Uvalde Consolidated Independent School District officials suspended the principal of Robb Elementary School two months after the mass shooting that left 19 students and two teachers dead. Reports indicate school employees ignored many safety protocols that could have prevented the shooter from gaining access to the school and the classroom where the slaughter took place.
Uvalde School District Superintendent Hal Harrell and an attorney for Robb Elementary School Principal Mandy Gutierrez told Fox News the district placed the principal on paid administrative leave on Monday. Gutierrez is the second school employee to be placed on leave — Police Chief Pete Arredondo was the first.
In a 77-page investigative report released by the Texas House of Representatives, the committee reported “systematic failures and egregiously poor decision making” that contributed to the deaths of 21 people on May 24, Breitbart Texas reported.
Fox News cited the report with the following:
“The school’s five-foot tall exterior fence was inadequate to meaningfully impede an intruder. While the school had adopted security policies to lock exterior doors and internal classroom doors, there was a regrettable culture of noncompliance by school personnel who frequently propped doors open and deliberately circumvented locks,” according to the report. “At a minimum, school administrators and school district police tacitly condoned this behavior as they were aware of these unsafe practices and did not treat them as serious infractions requiring immediate correction.”
“In fact, the school actually suggested circumventing the locks as a solution for the convenience of substitute teachers and others who lacked their own keys,” the report added.

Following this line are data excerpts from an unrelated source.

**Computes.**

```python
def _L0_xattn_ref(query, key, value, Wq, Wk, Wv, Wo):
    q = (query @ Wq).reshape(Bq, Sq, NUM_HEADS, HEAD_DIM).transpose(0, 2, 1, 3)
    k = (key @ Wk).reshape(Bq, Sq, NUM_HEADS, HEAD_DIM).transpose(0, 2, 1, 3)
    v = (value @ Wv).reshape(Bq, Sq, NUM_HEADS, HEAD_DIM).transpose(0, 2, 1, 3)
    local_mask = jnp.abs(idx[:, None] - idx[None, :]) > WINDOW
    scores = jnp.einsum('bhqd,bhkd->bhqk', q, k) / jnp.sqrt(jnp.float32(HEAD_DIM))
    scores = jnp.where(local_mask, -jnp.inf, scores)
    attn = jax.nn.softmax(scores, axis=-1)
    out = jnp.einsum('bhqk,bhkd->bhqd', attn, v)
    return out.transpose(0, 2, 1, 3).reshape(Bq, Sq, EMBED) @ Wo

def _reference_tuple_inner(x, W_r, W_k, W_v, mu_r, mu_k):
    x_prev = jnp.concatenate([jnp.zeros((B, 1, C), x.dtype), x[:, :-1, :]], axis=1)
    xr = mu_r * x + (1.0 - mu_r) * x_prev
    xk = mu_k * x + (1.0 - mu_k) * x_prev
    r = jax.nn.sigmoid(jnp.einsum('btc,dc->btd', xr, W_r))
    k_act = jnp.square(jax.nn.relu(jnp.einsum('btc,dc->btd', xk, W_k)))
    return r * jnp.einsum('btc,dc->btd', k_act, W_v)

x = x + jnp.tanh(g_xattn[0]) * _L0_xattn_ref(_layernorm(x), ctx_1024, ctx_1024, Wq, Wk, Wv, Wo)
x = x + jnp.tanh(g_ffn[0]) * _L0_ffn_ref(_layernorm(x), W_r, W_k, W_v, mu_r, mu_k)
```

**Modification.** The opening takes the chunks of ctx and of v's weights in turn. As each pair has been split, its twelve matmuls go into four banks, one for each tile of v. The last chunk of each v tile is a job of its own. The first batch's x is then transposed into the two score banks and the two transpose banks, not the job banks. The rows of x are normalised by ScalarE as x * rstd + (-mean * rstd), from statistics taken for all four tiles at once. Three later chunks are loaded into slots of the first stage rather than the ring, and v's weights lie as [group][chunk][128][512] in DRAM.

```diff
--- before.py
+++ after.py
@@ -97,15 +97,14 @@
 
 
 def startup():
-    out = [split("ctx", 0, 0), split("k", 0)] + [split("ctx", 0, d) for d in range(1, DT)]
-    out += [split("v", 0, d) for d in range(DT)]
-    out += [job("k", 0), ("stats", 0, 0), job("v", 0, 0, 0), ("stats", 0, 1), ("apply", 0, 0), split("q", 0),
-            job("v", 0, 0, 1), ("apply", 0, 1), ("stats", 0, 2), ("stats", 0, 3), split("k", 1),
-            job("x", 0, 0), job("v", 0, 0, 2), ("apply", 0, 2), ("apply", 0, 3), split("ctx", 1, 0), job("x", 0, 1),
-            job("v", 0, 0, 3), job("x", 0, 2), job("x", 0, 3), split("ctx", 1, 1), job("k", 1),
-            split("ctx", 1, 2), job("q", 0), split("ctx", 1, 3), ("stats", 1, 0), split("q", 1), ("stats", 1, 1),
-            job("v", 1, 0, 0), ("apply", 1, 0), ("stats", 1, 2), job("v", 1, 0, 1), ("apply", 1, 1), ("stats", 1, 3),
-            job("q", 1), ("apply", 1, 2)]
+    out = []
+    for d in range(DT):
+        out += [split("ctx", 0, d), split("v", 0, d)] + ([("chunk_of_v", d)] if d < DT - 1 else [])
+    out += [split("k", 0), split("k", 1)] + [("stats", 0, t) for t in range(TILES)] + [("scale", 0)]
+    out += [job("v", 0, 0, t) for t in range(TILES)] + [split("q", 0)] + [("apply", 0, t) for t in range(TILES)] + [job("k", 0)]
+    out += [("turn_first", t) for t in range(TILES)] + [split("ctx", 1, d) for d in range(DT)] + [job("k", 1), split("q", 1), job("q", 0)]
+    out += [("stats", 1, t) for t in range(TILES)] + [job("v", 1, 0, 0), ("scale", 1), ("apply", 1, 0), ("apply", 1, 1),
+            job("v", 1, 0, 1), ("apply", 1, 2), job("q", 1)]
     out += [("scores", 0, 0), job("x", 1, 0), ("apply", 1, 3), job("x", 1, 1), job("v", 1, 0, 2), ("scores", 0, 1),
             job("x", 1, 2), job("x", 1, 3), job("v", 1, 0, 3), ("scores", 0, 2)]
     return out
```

Fox News added that Principal Gutierrez and her assistant principal knew about the problems regarding the inability to lock the classroom door due to the maintenance issue at about the time of Spring Break. The report states a work order was never filed to have the lock repaired.
Texas State Representatives Dustin Burrows (R-Lubbock) and Joe Moody (D-El Paso) along with former Texas Supreme Court Justice Eva Guzman led the investigation and released the 77-page report on July 17 in Uvalde.
In addition to the law enforcement response, the report details the actions of school officials that contributed to the shooter being able to easily access the building and the classroom. It also goes into the background of the shooter and indications of his potential to carry out the attack on May 24.
During testimony from Texas Department of Public Safety Director Steve McCraw before the Texas Senate in June, the director stated that the south and west doors were placed into an unlocked setting, State Senator Paul Bettencourt (R-Houston) told Breitbart Texas. The doors were routinely left unlocked in direct violation of the Uvalde Consolidated Independent School District’s school safety directive, he related.
The director also testified that the door to classroom 112 (one of two classrooms where the shooting took place) could not be locked because the steel plate on the frame did not line up with the door’s bolt mechanism. DPS investigators verified that teacher Arnulfo Reyes previously reported the maintenance issue.
In addition to the unlocked and unlockable doors, Senator Bettencourt told Breitbart that there are multiple breaches in the fencing. Instead of repairing the gaps, the district strung rope. The fence is also only four feet tall–allowing the shooter to easily enter the school perimeter.
The Uvalde School Preventative Security Measures policy document states:
11: PERIMETER FENCING – Dalton, Anthon, and Robb have fencing that encloses the campus is designed to limit and/or restrict access to individuals without a need to be on the campus.
17: LOCKED CLASSROOM DOOR POLICY – Teachers are instructed to keep their classroom doors closed and locked at all times. Barriers are not to be used.
Principal Gutierres is the first non-law enforcement school official to face suspension following the May shooting at Robb Elementary School.
The Texas House report also stated that Gutierrez failed to use the school’s intercom system to initiate a lockdown and warning as the shooting began outside the building. She attempted to initiate the lockdown through a school district app but a bad Wi-Fi signal prevented this safety measure.